The research that I have performed Goertzel is not applicable (need ability to see at least 200 different frequencie). FFT application (spectrum analyzer) is what I thought was possible. Why is FFT not optimal?
FFT is not optimal because it is too indirect to calculate 512 coefficients to get 256 amplitudes to search among them for peak then to find frequency that is between two most significant nearby "harmonics"... such waste of power.
FFT is just fast DFT. DFT is just a bunch of fixed width correlations between signal and set of orthogonal "templates" (sin and cos). You need something different.

What you need is to use apriori information about your signal to find the shortest path to desired parameter.

First point you have to know about - all three parameters of one sine wave (amplitude, phase and frequency) can be derived from only three samples. theoretically. without noise, etc.

There is the least complicated model of periodic signal with additive noise - autoregressive model.

For single sinusoid:

          sᵢ = A sin(2πif/Fs+φ) ,

the model is:

          sᵢ = Ksᵢ₋₁ − sᵢ₋₂ ,

where K = 2cos(2πf/Fs).

For single sinusoid with noise:

          xᵢ = sᵢ + noiseᵢ ,

the model looks:

          xᵢ = Kxᵢ₋₁ − xᵢ₋₂ + nᵢ − Knᵢ₋₁ + nᵢ₋₂ .

You can start from major simplification:

          xᵢ + xᵢ₋₂ = Kxᵢ₋₁ + eᵢ  ,

          K = (xᵢ + xᵢ₋₂)∕xᵢ₋₁ + e'ᵢ  .

It's better to select set of samples with bigger |xᵢ₋₁| for better arithmetic accuracy of last equation solution.
As an option you can adapt sampling rate (just decimating ADC samples) after obtaining first estimation of K.
Then add some averaging or make iterative adaptation of estimated K or do more sophisticated min(F(e')) or min(F(e)) or even min(F(noise)) optimization.
Comparing mean and deviation you can set detection threshold.

Develop algorithm in PC simulation environment (Matlab, Octave, FreeMat or Python or whatever) to estimate actual computational burden to select proper target devices (uC and ADC).

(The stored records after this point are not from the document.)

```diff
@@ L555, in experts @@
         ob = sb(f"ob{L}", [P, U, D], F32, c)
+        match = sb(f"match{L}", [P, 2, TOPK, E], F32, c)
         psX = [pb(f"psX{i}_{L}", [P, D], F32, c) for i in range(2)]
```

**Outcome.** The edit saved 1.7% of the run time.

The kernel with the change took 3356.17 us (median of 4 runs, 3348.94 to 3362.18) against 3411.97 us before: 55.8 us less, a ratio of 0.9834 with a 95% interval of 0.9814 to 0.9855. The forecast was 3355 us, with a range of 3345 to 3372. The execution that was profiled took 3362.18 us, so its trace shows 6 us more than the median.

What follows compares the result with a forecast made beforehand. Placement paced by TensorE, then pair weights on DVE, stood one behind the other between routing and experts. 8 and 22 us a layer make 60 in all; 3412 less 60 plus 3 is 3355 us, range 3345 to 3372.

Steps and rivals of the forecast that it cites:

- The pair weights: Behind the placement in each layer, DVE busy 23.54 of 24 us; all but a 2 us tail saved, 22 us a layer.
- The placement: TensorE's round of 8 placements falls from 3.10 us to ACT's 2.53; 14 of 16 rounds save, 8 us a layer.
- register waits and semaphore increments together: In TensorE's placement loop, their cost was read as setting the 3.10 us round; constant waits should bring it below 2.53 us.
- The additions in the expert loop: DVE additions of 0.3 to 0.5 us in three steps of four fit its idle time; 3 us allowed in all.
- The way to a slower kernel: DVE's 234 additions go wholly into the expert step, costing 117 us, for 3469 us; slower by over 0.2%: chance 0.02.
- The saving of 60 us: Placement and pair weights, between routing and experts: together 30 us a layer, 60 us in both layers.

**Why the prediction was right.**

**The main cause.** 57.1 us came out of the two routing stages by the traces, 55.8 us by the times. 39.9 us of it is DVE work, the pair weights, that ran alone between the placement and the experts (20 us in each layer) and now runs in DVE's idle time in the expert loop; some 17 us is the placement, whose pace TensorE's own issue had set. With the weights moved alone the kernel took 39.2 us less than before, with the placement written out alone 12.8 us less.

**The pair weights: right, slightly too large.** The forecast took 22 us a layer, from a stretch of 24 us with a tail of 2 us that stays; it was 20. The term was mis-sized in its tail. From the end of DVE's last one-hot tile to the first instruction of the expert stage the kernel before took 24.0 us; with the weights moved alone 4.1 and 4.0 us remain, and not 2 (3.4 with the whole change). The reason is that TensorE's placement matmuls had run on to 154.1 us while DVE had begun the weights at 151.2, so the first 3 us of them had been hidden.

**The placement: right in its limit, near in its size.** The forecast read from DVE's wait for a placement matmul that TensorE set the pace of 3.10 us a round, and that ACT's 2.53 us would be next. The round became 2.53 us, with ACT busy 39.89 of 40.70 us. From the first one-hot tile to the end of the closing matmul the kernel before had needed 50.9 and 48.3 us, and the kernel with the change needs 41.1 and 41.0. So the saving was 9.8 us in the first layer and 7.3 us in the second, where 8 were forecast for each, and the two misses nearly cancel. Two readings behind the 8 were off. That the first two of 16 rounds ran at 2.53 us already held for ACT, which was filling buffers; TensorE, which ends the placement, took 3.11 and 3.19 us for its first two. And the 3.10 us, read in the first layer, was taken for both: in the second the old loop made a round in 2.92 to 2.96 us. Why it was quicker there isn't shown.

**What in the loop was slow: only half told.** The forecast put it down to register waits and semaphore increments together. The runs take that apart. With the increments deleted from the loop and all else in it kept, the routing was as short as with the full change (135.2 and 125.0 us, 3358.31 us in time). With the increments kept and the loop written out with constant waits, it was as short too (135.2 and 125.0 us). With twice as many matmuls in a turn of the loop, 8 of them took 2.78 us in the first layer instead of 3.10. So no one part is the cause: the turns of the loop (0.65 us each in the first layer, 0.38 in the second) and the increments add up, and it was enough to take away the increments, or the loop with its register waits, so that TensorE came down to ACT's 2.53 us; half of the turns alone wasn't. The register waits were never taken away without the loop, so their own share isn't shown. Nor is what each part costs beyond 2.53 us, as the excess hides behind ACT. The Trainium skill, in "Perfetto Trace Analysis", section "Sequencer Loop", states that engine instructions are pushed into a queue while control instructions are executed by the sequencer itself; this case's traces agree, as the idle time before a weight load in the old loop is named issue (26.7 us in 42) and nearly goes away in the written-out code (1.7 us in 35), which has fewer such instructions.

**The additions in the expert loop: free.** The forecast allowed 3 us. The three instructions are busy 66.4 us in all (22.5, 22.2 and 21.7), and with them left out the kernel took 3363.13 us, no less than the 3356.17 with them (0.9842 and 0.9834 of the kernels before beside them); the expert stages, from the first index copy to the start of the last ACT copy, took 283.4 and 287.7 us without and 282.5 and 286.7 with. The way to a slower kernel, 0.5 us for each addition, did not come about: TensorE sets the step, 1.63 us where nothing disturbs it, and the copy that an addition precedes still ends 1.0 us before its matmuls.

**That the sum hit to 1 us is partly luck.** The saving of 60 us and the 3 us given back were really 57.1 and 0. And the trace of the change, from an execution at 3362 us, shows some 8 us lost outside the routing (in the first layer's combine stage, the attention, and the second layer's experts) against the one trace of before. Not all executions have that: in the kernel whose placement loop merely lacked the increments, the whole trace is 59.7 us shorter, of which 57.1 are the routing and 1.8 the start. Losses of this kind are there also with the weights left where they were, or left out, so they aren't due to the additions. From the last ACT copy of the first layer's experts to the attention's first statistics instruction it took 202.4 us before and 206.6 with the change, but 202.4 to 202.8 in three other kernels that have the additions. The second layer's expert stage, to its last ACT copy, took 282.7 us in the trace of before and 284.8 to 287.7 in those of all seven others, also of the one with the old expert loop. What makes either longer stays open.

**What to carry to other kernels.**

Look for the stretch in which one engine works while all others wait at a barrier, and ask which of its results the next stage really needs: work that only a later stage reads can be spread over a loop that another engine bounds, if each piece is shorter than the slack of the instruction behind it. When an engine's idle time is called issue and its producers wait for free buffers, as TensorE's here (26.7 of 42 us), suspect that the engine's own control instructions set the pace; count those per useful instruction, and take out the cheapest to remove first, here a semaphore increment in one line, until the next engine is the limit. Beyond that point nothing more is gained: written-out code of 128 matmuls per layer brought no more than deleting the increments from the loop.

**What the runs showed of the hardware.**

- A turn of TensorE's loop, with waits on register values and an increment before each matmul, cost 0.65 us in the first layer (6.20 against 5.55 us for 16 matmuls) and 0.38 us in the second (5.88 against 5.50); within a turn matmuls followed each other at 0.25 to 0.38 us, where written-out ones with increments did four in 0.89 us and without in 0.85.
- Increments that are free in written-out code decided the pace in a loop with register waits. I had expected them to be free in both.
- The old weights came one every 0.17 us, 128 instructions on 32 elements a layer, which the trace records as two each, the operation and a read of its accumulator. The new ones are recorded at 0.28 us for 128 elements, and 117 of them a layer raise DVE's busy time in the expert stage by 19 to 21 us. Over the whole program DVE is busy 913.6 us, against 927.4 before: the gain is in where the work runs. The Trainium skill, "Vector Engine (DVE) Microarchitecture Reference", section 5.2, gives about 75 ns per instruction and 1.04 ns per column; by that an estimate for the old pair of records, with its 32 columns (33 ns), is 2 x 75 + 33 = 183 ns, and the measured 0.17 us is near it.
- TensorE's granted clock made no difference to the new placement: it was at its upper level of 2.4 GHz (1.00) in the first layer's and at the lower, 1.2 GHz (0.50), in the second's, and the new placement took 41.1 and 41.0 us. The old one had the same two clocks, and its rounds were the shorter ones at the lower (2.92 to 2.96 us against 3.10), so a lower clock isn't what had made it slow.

Here are some keywords for start:
ML (maximum likelihood), AR (Autoregressive frequency estimation), ARMA (Autoregressive Moving Average), MUSIC (MUltiple SIgnal Classification).
https://en.wikipedia.org/wiki/MUSIC_(algorithm)
Most difficulties and complications of these methods relate to common case of this task - multiple harmonics and maximum achievable performance with presence of known noise.

Also knowing LMS is a good background to start understanding adaptive algorithms.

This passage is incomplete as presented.